» **Aim of the exercise**: Lift out, unaltered, the lines of the material below between the line holding "Step 7 found" and the line holding "(m // GPP + 1))", counting both.

» **Data provided**:
━━━━━━━━━━━━━━━━━━━━
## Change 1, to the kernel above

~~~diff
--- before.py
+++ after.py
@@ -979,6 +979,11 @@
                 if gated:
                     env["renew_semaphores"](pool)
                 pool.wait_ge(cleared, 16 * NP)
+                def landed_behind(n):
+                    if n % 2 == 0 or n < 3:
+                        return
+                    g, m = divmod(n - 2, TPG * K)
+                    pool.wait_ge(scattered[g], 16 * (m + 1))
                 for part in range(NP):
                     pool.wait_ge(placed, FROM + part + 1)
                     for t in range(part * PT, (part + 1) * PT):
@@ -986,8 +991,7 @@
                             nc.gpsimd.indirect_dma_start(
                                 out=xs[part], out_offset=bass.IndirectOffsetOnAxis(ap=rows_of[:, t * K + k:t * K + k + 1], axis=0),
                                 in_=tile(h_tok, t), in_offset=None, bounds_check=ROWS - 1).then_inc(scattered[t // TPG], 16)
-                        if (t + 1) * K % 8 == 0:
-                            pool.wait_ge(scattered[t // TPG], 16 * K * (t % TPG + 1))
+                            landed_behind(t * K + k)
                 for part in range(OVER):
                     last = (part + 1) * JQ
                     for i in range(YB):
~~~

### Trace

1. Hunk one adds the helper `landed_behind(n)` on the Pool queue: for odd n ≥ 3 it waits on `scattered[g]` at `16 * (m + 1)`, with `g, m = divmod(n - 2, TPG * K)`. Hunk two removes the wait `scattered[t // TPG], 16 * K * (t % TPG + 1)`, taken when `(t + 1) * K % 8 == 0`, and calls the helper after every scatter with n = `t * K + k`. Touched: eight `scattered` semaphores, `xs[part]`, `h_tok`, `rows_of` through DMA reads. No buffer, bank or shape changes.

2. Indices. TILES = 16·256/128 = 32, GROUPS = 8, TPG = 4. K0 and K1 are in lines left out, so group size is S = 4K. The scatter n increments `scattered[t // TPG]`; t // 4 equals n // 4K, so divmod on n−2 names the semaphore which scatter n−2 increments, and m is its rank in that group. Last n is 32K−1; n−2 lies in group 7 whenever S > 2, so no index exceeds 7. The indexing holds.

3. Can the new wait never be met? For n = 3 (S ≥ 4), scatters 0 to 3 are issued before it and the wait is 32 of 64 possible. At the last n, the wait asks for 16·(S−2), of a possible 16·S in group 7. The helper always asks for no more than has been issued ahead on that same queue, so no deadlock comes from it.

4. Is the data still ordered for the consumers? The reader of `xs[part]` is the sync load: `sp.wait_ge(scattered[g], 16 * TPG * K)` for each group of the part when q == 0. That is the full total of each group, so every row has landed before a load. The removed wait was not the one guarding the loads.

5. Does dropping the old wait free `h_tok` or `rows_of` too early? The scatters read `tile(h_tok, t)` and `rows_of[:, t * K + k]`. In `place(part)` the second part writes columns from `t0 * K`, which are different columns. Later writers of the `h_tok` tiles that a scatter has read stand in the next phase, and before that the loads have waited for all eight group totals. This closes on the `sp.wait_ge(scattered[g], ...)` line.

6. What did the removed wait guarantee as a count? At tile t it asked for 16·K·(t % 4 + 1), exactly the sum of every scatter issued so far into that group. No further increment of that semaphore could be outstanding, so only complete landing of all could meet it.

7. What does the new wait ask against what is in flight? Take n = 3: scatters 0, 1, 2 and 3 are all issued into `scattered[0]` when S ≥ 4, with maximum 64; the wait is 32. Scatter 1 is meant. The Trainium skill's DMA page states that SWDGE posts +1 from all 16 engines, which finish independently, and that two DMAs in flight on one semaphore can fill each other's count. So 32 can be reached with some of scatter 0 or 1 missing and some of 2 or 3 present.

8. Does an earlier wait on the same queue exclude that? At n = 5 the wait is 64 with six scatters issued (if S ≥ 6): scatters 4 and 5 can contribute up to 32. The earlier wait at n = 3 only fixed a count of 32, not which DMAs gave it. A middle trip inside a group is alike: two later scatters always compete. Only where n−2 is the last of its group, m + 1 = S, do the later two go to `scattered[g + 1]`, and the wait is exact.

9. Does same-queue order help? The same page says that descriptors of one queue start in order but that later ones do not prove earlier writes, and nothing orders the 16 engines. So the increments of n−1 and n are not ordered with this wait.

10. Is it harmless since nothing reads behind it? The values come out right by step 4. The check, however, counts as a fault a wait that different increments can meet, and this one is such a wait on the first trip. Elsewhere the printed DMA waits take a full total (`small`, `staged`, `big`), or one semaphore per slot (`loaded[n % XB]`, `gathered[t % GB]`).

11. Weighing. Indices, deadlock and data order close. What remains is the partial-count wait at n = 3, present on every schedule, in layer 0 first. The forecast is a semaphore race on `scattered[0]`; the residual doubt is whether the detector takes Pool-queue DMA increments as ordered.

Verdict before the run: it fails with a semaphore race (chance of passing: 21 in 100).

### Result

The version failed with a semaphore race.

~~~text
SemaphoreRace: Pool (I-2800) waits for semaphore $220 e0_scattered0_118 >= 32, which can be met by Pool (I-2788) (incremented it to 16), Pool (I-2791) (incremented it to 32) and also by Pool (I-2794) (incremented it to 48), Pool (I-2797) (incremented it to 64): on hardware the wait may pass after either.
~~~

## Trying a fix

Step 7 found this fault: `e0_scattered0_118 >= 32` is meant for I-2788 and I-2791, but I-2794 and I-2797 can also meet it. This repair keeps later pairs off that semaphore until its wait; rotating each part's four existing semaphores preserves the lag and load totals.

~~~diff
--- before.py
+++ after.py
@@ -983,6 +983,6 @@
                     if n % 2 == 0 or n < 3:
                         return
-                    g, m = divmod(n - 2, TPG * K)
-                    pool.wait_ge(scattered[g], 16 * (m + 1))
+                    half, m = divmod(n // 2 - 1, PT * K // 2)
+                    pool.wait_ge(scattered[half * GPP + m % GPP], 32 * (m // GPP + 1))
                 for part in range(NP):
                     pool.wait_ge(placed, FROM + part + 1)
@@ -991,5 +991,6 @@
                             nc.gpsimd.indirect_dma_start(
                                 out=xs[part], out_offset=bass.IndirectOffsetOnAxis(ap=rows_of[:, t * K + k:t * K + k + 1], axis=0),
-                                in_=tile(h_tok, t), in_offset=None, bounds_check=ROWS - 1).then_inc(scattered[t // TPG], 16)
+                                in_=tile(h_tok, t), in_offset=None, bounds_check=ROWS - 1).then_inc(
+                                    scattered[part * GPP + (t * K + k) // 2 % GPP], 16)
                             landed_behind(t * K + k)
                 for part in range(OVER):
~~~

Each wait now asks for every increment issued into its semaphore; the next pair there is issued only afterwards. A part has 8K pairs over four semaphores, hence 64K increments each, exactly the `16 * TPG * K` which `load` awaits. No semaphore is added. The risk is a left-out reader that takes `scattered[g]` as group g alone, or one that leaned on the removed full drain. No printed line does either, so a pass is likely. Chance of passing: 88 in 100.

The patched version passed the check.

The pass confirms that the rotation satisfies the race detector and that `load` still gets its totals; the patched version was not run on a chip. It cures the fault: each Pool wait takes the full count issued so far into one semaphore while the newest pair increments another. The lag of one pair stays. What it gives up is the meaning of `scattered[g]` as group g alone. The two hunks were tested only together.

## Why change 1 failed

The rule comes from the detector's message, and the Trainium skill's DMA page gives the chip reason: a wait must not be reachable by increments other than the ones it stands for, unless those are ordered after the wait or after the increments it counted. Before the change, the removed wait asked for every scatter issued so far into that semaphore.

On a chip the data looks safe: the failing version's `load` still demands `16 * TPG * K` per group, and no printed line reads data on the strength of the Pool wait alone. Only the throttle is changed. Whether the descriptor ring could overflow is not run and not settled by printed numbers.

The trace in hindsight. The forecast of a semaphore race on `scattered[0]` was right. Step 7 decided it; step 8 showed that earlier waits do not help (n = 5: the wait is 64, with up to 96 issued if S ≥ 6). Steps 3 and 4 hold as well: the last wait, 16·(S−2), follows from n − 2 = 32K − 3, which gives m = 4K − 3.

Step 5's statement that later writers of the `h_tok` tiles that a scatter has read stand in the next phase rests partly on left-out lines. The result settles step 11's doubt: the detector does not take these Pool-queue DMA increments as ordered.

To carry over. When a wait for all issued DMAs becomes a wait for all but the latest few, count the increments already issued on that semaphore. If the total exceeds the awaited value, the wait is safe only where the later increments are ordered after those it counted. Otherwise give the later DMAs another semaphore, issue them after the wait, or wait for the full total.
━━━━━━━━━━━━━━━━━━━━
» **Result of the exercise**:
Step 7 found this fault: `e0_scattered0_118 >= 32` is meant for I-2788 and I-2791, but I-2794 and I-2797 can also meet it. This repair keeps later pairs off that semaphore until its wait; rotating each part's four existing semaphores preserves the lag and load totals.

~~~diff
--- before.py
+++ after.py
@@ -983,6 +983,6 @@
                     if n % 2 == 0 or n < 3:
                         return
-                    g, m = divmod(n - 2, TPG * K)
-                    pool.wait_ge(scattered[g], 16 * (m + 1))
+                    half, m = divmod(n // 2 - 1, PT * K // 2)
+                    pool.wait_ge(scattered[half * GPP + m % GPP], 32 * (m // GPP + 1))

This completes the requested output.